The team’s goal is to provide a drug for physicians to use for traumatic and post-operative pain that has very low abuse potential so they don’t have to worry about their patients becoming addicted or misusing their opioids.

In a new Nobel Fund video, Maynard and collaborator Professor Catherine Cahill from UCLA Psychiatry and Biobehavioral Sciences, discuss their project.

Maynard is one of seven Chemistry & Biochemistry faculty members selected to receive CNSI Noble Family Innovation Fund grants for their nanoscience research projects in 2021. The Noble Family Innovation Fund, established with a $10 million philanthropic commitment to the California NanoSystems Institute at UCLA, supports basic and translational research involving interactions on the nanoscale – measured in billionths of a meter.
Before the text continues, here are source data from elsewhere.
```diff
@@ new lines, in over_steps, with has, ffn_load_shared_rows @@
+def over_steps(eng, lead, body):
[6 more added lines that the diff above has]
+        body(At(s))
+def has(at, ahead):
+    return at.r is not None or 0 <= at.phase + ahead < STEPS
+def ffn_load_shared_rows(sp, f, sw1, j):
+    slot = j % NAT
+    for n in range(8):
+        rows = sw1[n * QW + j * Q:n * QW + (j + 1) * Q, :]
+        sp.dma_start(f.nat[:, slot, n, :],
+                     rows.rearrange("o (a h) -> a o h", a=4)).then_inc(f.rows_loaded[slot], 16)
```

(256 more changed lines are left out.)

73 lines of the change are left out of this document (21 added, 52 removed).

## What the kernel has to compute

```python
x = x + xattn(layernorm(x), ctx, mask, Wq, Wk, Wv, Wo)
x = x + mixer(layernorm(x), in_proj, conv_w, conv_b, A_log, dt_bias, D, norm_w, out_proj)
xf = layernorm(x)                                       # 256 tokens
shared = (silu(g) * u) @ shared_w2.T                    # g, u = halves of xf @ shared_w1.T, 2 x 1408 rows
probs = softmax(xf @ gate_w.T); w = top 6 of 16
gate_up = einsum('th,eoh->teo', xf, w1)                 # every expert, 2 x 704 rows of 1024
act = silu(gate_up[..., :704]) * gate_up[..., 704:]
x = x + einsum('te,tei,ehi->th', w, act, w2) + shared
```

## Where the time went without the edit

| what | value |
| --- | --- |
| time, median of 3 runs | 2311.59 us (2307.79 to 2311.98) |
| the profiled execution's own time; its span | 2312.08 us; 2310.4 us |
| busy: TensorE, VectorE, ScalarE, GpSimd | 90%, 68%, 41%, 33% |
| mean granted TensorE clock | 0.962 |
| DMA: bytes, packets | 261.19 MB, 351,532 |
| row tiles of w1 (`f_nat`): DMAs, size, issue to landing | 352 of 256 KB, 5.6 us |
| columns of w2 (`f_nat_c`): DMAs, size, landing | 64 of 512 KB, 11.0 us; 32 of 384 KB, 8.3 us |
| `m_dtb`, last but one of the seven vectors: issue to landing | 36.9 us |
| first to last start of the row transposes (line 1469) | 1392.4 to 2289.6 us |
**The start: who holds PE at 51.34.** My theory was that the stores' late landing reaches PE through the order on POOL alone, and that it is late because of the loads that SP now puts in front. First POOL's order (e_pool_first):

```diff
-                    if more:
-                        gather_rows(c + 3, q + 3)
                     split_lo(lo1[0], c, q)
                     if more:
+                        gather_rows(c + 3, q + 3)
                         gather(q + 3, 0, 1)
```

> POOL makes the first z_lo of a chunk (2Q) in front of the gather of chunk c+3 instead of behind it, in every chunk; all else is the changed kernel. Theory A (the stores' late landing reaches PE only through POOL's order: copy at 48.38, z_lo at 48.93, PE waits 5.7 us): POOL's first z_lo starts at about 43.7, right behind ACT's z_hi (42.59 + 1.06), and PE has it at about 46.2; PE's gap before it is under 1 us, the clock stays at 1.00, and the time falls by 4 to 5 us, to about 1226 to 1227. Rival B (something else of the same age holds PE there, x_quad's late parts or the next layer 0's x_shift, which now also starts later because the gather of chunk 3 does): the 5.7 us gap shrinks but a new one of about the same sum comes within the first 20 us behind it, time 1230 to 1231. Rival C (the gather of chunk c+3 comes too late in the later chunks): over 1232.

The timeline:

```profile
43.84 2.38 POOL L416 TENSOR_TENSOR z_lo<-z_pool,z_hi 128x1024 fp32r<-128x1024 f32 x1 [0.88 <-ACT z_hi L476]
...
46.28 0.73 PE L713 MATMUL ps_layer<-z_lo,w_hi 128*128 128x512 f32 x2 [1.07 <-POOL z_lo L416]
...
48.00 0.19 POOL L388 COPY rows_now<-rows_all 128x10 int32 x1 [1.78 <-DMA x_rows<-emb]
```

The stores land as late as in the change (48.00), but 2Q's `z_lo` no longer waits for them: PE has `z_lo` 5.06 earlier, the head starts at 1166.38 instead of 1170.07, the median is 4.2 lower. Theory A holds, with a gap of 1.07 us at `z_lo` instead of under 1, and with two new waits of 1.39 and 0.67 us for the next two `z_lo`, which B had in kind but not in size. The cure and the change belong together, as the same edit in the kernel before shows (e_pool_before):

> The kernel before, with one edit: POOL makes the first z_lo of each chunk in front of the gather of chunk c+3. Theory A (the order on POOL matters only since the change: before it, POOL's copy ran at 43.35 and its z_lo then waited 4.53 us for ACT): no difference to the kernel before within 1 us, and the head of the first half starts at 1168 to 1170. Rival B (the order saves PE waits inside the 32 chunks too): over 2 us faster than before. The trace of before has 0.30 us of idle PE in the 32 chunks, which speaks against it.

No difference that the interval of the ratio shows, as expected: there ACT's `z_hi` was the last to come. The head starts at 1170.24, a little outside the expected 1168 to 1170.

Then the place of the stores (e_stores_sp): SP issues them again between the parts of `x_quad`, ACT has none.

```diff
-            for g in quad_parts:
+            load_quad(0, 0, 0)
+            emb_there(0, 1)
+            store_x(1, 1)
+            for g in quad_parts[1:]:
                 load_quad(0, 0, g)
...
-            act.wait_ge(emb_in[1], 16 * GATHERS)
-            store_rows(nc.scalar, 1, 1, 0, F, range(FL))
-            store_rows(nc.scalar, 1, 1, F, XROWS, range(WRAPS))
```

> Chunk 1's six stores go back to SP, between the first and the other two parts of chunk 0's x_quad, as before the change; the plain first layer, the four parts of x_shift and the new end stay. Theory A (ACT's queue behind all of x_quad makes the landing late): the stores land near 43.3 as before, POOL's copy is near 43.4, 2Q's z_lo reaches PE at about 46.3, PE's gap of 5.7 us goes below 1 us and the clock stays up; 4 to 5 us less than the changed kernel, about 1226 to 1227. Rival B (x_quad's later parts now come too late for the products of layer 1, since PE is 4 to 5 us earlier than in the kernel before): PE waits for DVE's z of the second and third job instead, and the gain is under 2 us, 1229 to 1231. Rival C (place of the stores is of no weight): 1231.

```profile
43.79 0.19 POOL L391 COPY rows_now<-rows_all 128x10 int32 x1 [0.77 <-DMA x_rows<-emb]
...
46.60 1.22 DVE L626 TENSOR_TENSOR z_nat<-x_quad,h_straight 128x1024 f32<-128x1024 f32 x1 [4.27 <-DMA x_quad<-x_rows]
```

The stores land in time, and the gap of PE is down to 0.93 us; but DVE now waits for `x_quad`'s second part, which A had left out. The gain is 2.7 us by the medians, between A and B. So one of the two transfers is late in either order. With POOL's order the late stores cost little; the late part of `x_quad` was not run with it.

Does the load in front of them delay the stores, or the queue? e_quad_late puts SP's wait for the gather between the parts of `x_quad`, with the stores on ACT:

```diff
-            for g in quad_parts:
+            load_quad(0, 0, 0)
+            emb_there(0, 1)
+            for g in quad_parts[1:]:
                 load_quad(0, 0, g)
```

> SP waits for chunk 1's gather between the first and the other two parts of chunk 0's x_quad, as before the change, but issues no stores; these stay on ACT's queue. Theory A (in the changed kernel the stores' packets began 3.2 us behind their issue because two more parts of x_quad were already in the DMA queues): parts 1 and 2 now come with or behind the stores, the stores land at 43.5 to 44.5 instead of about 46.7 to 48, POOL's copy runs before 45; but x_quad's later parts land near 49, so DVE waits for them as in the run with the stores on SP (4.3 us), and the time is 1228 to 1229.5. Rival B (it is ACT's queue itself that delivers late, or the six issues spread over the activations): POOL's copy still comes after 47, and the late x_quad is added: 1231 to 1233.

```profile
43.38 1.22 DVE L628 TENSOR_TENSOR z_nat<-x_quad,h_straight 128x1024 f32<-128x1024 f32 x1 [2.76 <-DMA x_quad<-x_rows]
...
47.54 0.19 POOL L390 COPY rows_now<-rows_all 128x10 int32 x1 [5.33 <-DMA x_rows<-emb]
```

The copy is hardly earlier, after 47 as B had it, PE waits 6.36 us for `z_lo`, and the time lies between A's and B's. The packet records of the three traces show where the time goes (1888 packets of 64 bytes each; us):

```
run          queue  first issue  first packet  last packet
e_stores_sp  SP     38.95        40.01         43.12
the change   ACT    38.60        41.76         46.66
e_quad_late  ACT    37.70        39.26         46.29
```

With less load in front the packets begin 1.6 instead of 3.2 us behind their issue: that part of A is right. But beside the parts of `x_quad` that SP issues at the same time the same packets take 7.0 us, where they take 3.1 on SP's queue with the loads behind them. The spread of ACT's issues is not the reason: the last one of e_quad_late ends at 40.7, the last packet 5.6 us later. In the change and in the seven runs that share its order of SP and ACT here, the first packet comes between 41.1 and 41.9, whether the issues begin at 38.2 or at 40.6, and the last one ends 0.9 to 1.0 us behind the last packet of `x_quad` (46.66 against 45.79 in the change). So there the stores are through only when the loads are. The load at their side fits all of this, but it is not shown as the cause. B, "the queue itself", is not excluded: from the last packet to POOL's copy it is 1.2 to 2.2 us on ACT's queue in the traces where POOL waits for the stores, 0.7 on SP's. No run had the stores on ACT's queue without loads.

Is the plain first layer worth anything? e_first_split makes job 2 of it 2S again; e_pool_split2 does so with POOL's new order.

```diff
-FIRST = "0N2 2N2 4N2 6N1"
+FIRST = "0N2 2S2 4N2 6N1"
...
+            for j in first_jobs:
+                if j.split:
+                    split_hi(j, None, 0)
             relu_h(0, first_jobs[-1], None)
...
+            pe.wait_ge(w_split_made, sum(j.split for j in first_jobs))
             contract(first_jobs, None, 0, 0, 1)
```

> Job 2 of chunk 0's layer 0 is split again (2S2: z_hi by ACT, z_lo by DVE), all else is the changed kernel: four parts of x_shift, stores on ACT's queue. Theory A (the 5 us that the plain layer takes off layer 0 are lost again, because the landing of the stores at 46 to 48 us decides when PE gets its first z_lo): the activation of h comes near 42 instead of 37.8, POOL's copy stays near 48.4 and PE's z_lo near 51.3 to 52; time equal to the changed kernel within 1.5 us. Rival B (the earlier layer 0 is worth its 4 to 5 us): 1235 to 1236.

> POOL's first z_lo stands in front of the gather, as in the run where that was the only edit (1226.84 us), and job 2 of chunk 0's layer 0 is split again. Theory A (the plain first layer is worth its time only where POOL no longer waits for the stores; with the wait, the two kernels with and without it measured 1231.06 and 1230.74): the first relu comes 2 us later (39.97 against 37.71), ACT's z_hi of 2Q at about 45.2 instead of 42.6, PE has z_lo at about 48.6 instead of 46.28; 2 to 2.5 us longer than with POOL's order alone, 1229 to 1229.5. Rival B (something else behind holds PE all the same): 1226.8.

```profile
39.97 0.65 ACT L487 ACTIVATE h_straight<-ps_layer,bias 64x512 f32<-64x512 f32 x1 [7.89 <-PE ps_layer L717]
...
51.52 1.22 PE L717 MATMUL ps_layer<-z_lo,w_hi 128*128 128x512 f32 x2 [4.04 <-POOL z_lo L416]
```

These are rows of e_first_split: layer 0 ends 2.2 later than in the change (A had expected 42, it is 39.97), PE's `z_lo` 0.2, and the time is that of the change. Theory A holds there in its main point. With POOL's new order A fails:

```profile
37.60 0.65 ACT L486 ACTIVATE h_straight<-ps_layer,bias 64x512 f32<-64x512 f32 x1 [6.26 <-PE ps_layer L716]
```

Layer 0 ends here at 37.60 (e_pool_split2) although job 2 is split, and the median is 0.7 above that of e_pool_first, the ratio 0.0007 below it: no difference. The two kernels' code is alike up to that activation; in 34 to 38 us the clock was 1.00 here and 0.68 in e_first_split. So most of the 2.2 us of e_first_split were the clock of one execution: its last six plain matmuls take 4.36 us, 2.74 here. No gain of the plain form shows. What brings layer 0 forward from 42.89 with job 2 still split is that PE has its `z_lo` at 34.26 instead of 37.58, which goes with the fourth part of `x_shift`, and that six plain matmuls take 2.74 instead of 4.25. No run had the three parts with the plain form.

Funding is earmarked for projects with substantial promise for commercialization and societal impact. The goal is to create a model for academic research and entrepreneurship that enables strategic investment to seed discoveries that have the potential to be translated for the public good.

A worldwide leader in the area of drug delivery, Maynard holds UCLA’s Dr. Myung Ki Hong Endowed Chair in Polymer Science.  She is Director of the National Institutes of Health funded Chemistry Biology Interface Training Program and Associate Director for the California NanoSystems Institute at UCLA.  Maynard is also the co-Director of the $23.7 million NSF funded BioPACIFIC Materials Innovation Platform at UCLA and UCSB.